___ MATERIAL SUPPLIED ___

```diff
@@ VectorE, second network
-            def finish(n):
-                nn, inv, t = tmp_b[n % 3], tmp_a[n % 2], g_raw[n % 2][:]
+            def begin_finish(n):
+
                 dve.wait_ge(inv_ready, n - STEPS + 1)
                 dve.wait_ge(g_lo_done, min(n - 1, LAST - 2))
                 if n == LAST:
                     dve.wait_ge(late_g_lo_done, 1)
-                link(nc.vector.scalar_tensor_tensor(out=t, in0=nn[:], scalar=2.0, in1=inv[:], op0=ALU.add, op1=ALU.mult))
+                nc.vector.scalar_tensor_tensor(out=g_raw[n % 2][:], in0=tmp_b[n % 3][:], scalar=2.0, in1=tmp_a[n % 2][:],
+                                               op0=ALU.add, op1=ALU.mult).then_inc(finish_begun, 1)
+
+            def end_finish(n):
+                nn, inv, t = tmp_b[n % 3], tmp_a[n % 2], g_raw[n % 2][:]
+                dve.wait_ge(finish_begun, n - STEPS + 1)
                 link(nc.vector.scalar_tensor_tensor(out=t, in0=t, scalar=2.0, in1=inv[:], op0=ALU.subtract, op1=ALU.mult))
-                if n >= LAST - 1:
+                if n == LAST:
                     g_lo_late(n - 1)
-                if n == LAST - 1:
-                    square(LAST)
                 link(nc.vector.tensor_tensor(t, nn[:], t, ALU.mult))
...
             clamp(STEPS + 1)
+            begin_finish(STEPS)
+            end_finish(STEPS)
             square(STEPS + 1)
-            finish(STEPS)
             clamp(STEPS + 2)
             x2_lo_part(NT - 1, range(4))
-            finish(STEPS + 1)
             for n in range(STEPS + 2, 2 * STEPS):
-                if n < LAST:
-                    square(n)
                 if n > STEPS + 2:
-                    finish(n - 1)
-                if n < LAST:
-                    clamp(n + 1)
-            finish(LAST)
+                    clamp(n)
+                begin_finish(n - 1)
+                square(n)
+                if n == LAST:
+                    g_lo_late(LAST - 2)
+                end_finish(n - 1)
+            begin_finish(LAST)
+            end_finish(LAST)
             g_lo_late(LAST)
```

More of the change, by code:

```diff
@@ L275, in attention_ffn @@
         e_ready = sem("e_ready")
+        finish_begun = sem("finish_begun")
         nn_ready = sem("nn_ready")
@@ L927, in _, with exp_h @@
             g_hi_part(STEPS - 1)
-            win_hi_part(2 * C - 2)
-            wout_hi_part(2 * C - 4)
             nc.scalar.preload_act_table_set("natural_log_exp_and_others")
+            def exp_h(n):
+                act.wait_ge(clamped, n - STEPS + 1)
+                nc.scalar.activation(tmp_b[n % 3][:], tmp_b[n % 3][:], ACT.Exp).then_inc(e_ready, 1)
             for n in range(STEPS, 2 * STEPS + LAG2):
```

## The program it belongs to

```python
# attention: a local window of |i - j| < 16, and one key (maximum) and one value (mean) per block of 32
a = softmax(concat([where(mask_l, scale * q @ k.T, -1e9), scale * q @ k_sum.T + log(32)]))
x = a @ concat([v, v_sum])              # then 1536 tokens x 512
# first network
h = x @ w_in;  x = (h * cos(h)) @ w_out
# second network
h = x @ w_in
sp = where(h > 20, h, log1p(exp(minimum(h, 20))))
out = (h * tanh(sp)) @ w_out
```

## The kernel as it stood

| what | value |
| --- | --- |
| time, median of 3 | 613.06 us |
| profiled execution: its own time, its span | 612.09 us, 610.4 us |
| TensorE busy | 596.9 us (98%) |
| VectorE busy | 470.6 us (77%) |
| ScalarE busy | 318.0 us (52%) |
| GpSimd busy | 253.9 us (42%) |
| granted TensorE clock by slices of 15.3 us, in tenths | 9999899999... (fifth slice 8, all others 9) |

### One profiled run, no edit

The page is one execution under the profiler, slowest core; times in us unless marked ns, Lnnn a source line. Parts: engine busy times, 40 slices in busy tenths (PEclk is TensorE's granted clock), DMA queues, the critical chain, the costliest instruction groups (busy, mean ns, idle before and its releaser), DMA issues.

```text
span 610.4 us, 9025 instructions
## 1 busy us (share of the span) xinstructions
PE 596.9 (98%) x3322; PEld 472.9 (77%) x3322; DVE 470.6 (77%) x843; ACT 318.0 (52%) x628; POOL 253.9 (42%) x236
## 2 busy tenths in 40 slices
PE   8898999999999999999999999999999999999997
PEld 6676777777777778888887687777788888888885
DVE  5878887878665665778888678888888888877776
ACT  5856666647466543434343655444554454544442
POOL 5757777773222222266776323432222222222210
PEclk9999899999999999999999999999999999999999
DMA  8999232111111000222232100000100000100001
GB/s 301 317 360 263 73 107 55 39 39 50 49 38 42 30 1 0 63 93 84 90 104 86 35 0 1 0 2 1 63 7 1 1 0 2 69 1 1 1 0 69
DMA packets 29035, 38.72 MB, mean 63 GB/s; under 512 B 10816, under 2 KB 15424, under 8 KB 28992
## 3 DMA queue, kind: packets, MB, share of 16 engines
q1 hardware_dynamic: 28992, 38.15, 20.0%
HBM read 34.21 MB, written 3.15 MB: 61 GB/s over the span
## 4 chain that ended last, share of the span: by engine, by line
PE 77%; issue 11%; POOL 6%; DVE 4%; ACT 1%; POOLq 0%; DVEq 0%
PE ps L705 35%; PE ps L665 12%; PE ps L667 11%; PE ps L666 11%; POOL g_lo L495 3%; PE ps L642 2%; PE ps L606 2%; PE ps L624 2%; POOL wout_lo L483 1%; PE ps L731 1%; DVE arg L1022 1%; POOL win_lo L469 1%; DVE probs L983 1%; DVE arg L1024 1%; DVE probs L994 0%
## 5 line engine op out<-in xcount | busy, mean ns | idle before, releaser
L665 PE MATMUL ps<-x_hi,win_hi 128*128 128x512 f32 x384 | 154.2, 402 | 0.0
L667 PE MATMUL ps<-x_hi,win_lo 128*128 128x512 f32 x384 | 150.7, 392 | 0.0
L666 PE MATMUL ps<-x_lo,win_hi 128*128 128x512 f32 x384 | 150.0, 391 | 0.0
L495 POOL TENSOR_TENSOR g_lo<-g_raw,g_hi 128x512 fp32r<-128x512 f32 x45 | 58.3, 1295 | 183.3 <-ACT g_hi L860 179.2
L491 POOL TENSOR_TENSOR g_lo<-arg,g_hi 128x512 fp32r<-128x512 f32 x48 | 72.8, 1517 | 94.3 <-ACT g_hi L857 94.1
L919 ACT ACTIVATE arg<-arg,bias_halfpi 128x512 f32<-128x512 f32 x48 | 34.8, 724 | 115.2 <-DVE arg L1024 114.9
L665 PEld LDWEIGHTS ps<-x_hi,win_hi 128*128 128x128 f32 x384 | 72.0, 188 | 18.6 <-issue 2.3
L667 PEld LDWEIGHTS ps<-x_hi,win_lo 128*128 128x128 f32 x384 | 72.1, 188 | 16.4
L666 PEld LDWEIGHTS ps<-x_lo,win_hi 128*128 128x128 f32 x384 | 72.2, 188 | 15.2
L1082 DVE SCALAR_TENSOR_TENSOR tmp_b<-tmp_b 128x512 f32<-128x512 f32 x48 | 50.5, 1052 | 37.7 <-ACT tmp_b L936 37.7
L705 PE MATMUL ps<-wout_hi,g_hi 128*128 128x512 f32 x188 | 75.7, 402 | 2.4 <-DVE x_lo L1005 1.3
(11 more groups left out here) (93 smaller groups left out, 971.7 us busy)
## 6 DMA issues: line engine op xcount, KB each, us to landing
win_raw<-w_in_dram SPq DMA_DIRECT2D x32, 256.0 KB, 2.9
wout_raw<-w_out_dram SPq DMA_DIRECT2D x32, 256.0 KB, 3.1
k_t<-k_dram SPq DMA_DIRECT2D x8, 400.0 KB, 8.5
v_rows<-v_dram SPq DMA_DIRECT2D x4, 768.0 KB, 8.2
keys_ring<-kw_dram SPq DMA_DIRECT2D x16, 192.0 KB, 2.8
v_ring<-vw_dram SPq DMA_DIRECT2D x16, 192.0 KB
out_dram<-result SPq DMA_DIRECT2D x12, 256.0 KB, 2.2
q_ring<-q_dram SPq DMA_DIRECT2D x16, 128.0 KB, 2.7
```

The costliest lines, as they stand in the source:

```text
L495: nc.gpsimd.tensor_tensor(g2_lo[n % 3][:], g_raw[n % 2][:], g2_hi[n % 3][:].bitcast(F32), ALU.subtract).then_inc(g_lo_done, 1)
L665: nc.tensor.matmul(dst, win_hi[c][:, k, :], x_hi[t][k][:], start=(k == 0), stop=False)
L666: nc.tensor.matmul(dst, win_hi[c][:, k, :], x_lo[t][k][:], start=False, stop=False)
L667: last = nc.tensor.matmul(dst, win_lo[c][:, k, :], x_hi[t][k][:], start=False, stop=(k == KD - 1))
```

___

▶ **THE PROBLEM**
The lines to return are those in the entries above that hold "releaser".

▶ **TASK RESPONSE**
The page is one execution under the profiler, slowest core; times in us unless marked ns, Lnnn a source line. Parts: engine busy times, 40 slices in busy tenths (PEclk is TensorE's granted clock), DMA queues, the critical chain, the costliest instruction groups (busy, mean ns, idle before and its releaser), DMA issues.
## 5 line engine op out<-in xcount | busy, mean ns | idle before, releaser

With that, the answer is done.